Les scientifiques du climat luttent contre la suppression des savoirs
Autre cible : les scientifiques du climat. Après les vagues de licenciements, la censure de certains mots ou sujets, la disparition des données scientifiques ou des financements, les chercheur·ses du monde entier ont manifesté le 7 mars pour défendre la science avec le mouvement «Stand up for science».
D’autres ont réussi à reconstituer un site d’information national sur le climat, après que l’administration Trump a enterré celui de référence aux États-Unis (notre article).
Aussi fermée par le pouvoir trumpiste au printemps, la plus importante revue scientifique sur la santé environnementale va renaître de ses cendres, a repéré Le Monde.
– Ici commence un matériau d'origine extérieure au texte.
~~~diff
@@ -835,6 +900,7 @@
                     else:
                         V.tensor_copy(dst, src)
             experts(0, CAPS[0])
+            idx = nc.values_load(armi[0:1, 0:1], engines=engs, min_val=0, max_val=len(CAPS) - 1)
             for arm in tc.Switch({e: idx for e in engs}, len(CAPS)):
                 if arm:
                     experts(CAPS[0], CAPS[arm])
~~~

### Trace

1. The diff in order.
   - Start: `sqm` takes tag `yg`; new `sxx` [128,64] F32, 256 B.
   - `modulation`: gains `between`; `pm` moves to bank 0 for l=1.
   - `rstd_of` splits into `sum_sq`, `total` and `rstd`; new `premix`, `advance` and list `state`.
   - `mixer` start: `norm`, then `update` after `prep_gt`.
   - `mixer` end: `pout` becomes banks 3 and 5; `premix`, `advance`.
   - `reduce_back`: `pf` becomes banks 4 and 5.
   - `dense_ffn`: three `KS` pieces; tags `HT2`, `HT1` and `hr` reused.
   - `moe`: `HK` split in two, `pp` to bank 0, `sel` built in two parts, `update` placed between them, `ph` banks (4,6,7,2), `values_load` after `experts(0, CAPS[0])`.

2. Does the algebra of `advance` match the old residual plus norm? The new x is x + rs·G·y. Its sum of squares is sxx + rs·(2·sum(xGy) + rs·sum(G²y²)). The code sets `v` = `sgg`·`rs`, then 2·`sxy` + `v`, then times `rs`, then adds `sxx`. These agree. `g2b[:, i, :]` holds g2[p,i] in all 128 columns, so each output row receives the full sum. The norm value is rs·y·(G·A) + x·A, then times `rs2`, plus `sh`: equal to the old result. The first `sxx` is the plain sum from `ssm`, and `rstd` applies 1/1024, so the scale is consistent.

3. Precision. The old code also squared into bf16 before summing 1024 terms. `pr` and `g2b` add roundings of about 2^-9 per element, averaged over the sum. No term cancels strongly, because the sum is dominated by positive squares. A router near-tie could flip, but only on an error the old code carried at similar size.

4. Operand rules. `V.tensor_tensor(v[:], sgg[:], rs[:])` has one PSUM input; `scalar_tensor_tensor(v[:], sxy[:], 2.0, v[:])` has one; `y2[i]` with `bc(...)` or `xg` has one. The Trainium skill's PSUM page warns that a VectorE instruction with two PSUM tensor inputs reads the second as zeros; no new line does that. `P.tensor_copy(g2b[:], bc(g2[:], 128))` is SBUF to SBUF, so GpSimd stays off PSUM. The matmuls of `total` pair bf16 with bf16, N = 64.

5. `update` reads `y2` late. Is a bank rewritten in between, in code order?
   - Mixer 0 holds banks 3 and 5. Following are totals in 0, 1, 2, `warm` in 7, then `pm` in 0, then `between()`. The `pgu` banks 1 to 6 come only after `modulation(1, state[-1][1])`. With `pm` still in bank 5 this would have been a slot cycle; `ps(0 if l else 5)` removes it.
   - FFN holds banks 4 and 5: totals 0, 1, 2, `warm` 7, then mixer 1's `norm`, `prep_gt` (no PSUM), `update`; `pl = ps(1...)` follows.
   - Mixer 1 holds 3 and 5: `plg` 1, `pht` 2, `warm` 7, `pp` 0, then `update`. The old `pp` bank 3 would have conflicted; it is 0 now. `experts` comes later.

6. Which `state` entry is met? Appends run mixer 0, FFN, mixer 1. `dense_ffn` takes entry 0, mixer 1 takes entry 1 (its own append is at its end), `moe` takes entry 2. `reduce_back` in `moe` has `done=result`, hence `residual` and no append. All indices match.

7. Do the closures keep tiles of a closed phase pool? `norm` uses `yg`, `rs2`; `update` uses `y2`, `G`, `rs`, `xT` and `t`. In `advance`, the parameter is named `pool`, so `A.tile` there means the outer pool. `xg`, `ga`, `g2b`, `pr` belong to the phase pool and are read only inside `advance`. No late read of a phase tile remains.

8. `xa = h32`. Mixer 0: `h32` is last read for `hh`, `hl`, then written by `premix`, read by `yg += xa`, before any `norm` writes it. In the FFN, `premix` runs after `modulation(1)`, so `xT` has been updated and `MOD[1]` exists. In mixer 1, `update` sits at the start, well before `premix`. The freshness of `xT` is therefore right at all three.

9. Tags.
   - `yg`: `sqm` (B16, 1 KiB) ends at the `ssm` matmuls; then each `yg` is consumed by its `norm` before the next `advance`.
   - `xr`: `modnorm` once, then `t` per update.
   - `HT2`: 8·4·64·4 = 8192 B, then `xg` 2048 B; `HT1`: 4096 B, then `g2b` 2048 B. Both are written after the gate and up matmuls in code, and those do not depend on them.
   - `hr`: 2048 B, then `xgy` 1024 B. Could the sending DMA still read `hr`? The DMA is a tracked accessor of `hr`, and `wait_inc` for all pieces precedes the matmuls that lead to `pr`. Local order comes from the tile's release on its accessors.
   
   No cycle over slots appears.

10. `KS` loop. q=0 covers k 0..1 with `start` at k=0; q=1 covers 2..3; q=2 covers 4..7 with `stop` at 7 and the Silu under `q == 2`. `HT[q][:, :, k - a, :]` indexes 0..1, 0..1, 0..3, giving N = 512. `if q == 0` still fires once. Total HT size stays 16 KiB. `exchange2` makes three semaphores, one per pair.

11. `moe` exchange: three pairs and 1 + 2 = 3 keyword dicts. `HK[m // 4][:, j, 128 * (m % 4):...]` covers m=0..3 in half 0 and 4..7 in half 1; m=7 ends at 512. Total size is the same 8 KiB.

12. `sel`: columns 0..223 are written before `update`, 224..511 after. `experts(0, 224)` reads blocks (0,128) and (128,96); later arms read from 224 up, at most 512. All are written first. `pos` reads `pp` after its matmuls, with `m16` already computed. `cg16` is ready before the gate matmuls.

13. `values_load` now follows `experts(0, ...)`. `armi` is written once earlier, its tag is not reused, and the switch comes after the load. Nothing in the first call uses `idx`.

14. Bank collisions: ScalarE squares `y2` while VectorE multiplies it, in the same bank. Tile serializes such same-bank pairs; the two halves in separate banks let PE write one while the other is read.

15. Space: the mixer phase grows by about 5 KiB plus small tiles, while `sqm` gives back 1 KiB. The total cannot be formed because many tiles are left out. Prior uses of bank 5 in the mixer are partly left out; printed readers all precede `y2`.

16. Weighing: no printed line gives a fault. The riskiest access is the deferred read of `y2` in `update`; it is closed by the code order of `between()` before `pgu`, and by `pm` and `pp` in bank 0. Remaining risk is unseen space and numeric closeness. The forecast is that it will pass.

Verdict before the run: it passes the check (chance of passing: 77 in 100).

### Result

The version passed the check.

Partout ailleurs, les scientifiques et les journalistes essayent de contrer la désinformation du gouvernement et du ministre de la santé, Robert F. Kennedy, profondément anti-vax.
«Des espaces de contestation possibles»
La résistance à Donald Trump existe aussi au sein même de l’administration. «Ce sont des fonctionnaires qui vont ralentir des processus pour s’opposer, qui vont potentiellement publier des chiffres alors qu’on demande de ne pas le faire, qui vont continuer à produire du savoir, etc., détaille Sébastien Roux, chercheur au CNRS. C’est très présent dans la société américaine.» Un phénomène que les sociologues avaient déjà documenté lors du premier mandat.
Le chercheur cite d’autres formes de résistance au quotidien, moins visibles : des gens qui continuent à pratiquer des avortements clandestins ou à fournir des médicaments pour aider à la transition de genre, des personnes qui aident des migrant·es… «Il y a des résistances fortes dans la société américaine, appuie-t-il. Tant que l’État de droit est à peu près maintenu, il y a des espaces de contestation possibles.»
Et certaines luttes mènent à des victoires : le Département de l’efficacité gouvernementale (Doge) – créé par Donald Trump en janvier et confié à Elon Musk pour réduire la taille de l’administration fédérale – a été supprimé en novembre. Cette agence controversée s’est ainsi arrêtée huit mois plus tôt que prévu. Nul doute que les difficultés économiques des entreprises d’Elon Musk, boycottées après son engagement au sein de l’administration Trump, y sont en partie pour quelque chose.